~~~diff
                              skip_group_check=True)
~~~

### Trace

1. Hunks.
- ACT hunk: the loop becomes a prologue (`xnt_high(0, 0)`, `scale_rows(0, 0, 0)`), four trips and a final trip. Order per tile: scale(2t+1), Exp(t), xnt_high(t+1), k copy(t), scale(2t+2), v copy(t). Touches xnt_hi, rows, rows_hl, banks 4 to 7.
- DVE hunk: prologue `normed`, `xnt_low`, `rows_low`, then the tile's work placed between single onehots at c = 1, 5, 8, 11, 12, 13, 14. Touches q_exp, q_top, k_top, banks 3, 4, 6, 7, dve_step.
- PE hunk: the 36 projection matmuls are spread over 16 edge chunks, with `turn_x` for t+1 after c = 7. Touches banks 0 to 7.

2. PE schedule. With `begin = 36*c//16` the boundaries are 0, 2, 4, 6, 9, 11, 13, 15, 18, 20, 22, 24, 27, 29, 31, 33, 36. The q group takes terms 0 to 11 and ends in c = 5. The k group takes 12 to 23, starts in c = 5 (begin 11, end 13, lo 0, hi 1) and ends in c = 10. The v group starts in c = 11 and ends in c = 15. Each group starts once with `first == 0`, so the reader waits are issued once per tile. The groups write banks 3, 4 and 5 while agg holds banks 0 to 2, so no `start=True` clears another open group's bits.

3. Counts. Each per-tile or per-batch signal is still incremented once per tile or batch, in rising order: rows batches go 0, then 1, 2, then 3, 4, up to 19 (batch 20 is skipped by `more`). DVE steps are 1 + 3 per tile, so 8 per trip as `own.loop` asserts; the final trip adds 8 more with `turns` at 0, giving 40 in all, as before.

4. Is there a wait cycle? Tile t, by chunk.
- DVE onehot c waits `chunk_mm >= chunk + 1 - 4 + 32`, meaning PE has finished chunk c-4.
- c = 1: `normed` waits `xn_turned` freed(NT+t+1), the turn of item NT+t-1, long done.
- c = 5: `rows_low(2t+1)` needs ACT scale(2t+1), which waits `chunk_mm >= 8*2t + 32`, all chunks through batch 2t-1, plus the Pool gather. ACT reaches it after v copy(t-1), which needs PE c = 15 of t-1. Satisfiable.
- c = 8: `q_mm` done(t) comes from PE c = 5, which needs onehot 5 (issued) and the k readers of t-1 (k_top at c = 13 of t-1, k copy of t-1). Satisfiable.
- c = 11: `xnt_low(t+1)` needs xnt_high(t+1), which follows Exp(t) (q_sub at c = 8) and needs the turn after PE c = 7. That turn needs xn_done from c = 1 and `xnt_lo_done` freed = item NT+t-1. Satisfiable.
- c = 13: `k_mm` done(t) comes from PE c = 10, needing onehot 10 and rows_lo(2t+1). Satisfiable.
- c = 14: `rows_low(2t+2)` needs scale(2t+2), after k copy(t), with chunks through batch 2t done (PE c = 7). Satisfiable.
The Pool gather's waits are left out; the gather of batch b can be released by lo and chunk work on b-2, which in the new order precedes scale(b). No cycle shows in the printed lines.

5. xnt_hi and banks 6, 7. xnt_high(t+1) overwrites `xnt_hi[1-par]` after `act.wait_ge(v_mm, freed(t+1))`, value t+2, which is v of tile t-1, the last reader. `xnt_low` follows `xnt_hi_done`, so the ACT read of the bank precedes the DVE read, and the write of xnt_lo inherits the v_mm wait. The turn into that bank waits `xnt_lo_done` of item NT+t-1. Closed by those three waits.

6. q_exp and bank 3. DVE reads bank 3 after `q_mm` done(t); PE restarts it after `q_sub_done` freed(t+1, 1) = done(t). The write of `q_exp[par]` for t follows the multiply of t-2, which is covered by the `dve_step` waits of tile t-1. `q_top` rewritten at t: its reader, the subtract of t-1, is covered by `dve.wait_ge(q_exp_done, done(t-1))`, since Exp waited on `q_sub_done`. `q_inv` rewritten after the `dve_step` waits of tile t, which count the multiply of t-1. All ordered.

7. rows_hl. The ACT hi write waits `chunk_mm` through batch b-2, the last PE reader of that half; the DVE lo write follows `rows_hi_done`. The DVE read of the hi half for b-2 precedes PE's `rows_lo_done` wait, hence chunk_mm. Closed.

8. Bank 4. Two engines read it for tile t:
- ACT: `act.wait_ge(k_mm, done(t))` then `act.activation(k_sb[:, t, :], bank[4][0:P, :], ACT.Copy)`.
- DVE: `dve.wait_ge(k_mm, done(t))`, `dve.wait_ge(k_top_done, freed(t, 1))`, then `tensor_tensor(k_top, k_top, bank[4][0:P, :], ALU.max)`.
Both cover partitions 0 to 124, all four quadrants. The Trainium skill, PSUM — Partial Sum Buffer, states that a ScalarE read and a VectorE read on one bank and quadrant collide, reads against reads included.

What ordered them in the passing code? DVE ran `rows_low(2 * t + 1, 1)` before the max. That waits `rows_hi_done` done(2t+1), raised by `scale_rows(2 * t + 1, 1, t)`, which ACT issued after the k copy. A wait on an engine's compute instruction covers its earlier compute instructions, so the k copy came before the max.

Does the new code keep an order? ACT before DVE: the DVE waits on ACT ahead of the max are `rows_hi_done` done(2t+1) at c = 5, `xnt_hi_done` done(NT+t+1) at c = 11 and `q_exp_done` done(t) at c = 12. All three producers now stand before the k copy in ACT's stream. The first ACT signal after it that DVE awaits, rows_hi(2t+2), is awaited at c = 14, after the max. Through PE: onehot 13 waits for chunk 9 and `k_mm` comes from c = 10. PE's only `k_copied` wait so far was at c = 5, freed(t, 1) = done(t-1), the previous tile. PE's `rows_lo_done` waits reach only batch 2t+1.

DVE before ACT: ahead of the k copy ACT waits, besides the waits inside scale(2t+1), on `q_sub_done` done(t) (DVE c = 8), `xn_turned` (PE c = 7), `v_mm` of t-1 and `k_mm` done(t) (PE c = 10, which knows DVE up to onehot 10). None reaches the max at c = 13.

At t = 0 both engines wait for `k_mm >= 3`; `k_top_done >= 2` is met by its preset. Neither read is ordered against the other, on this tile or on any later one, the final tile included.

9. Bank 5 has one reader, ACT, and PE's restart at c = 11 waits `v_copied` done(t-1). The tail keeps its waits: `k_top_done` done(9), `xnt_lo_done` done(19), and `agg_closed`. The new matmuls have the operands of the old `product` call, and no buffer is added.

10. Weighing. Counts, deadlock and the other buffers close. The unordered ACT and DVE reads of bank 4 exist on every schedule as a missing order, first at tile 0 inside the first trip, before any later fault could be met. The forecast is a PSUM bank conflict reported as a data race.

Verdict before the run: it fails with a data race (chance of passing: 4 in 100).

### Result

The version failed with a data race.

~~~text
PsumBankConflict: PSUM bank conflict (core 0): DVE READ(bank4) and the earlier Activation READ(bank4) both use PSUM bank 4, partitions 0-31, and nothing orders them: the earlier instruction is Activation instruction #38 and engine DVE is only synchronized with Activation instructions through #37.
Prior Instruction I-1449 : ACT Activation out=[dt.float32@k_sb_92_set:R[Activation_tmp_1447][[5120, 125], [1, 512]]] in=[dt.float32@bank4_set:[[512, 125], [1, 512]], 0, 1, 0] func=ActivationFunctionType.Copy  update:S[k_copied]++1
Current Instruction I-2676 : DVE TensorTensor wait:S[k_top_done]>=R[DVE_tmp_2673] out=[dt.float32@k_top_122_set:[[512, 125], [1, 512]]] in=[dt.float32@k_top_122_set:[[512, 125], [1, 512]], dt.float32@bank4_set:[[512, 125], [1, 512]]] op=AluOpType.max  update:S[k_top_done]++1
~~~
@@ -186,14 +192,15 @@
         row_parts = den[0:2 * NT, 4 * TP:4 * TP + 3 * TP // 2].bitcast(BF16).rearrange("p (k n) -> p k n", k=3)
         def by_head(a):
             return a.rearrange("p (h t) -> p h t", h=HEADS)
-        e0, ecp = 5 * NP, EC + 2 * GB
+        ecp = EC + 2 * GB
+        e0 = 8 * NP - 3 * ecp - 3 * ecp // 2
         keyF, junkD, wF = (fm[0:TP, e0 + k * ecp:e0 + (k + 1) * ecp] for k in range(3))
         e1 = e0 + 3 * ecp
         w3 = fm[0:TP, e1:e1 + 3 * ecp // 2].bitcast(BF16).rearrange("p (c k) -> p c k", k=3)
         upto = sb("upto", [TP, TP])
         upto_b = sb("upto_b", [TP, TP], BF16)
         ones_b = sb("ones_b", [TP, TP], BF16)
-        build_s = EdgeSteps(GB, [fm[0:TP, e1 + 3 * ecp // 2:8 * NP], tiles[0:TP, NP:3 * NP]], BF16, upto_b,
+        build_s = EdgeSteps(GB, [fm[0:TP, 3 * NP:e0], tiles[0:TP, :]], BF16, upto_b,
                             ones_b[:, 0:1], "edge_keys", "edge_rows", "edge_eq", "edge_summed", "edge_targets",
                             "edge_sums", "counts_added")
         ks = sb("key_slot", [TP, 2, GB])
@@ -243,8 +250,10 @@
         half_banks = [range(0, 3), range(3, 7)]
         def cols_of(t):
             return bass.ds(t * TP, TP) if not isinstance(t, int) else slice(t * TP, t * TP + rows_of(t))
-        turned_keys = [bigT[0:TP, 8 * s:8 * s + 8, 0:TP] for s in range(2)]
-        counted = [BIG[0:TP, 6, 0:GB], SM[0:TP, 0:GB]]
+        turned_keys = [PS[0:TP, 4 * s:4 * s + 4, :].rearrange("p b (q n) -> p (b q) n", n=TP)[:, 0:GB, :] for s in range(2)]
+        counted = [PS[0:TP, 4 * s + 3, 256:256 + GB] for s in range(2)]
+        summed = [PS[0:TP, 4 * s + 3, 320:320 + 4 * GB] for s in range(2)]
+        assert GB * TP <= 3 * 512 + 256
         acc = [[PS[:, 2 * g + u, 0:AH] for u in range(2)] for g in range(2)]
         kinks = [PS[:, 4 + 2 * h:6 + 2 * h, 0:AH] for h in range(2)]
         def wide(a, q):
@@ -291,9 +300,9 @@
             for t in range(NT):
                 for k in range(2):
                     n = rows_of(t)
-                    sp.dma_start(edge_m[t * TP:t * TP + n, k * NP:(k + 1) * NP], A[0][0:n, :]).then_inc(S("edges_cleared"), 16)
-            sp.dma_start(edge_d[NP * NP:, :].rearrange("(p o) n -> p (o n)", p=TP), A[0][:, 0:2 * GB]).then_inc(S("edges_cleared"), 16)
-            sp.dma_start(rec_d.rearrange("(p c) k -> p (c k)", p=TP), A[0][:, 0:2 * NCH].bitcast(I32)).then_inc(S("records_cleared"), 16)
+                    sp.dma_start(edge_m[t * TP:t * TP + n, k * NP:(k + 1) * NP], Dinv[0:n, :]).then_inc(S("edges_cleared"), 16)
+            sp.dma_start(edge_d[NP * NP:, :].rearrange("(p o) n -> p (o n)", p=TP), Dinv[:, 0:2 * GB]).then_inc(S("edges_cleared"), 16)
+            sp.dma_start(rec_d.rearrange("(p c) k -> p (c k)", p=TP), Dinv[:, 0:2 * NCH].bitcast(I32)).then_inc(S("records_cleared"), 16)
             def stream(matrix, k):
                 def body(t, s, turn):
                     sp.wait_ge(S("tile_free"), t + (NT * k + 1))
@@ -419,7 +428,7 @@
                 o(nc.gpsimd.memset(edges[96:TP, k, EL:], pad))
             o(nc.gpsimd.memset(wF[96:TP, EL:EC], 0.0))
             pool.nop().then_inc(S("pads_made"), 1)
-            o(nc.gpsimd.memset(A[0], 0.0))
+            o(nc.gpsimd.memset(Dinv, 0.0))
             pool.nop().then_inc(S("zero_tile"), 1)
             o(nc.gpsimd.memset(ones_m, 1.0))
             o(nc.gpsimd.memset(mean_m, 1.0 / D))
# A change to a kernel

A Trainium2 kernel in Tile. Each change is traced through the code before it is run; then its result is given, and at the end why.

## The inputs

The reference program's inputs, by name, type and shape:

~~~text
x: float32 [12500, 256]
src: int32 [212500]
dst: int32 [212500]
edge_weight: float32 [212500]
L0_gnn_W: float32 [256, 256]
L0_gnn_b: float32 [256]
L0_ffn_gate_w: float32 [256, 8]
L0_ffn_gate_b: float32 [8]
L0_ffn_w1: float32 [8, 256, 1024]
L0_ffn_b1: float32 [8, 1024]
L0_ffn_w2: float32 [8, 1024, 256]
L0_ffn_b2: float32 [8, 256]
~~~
⁂
AIM OF THE EXERCISE:
Within the listing above, the range opens at the line with "- PE hunk: the" and closes at the line with "c = 7). Satisfiable.". Reproduce exactly the lines of that range, including both ends.

TASK RESULT:
- PE hunk: the 36 projection matmuls are spread over 16 edge chunks, with `turn_x` for t+1 after c = 7. Touches banks 0 to 7.

2. PE schedule. With `begin = 36*c//16` the boundaries are 0, 2, 4, 6, 9, 11, 13, 15, 18, 20, 22, 24, 27, 29, 31, 33, 36. The q group takes terms 0 to 11 and ends in c = 5. The k group takes 12 to 23, starts in c = 5 (begin 11, end 13, lo 0, hi 1) and ends in c = 10. The v group starts in c = 11 and ends in c = 15. Each group starts once with `first == 0`, so the reader waits are issued once per tile. The groups write banks 3, 4 and 5 while agg holds banks 0 to 2, so no `start=True` clears another open group's bits.

3. Counts. Each per-tile or per-batch signal is still incremented once per tile or batch, in rising order: rows batches go 0, then 1, 2, then 3, 4, up to 19 (batch 20 is skipped by `more`). DVE steps are 1 + 3 per tile, so 8 per trip as `own.loop` asserts; the final trip adds 8 more with `turns` at 0, giving 40 in all, as before.

4. Is there a wait cycle? Tile t, by chunk.
- DVE onehot c waits `chunk_mm >= chunk + 1 - 4 + 32`, meaning PE has finished chunk c-4.
- c = 1: `normed` waits `xn_turned` freed(NT+t+1), the turn of item NT+t-1, long done.
- c = 5: `rows_low(2t+1)` needs ACT scale(2t+1), which waits `chunk_mm >= 8*2t + 32`, all chunks through batch 2t-1, plus the Pool gather. ACT reaches it after v copy(t-1), which needs PE c = 15 of t-1. Satisfiable.
- c = 8: `q_mm` done(t) comes from PE c = 5, which needs onehot 5 (issued) and the k readers of t-1 (k_top at c = 13 of t-1, k copy of t-1). Satisfiable.
- c = 11: `xnt_low(t+1)` needs xnt_high(t+1), which follows Exp(t) (q_sub at c = 8) and needs the turn after PE c = 7. That turn needs xn_done from c = 1 and `xnt_lo_done` freed = item NT+t-1. Satisfiable.
- c = 13: `k_mm` done(t) comes from PE c = 10, needing onehot 10 and rows_lo(2t+1). Satisfiable.
- c = 14: `rows_low(2t+2)` needs scale(2t+2), after k copy(t), with chunks through batch 2t done (PE c = 7). Satisfiable.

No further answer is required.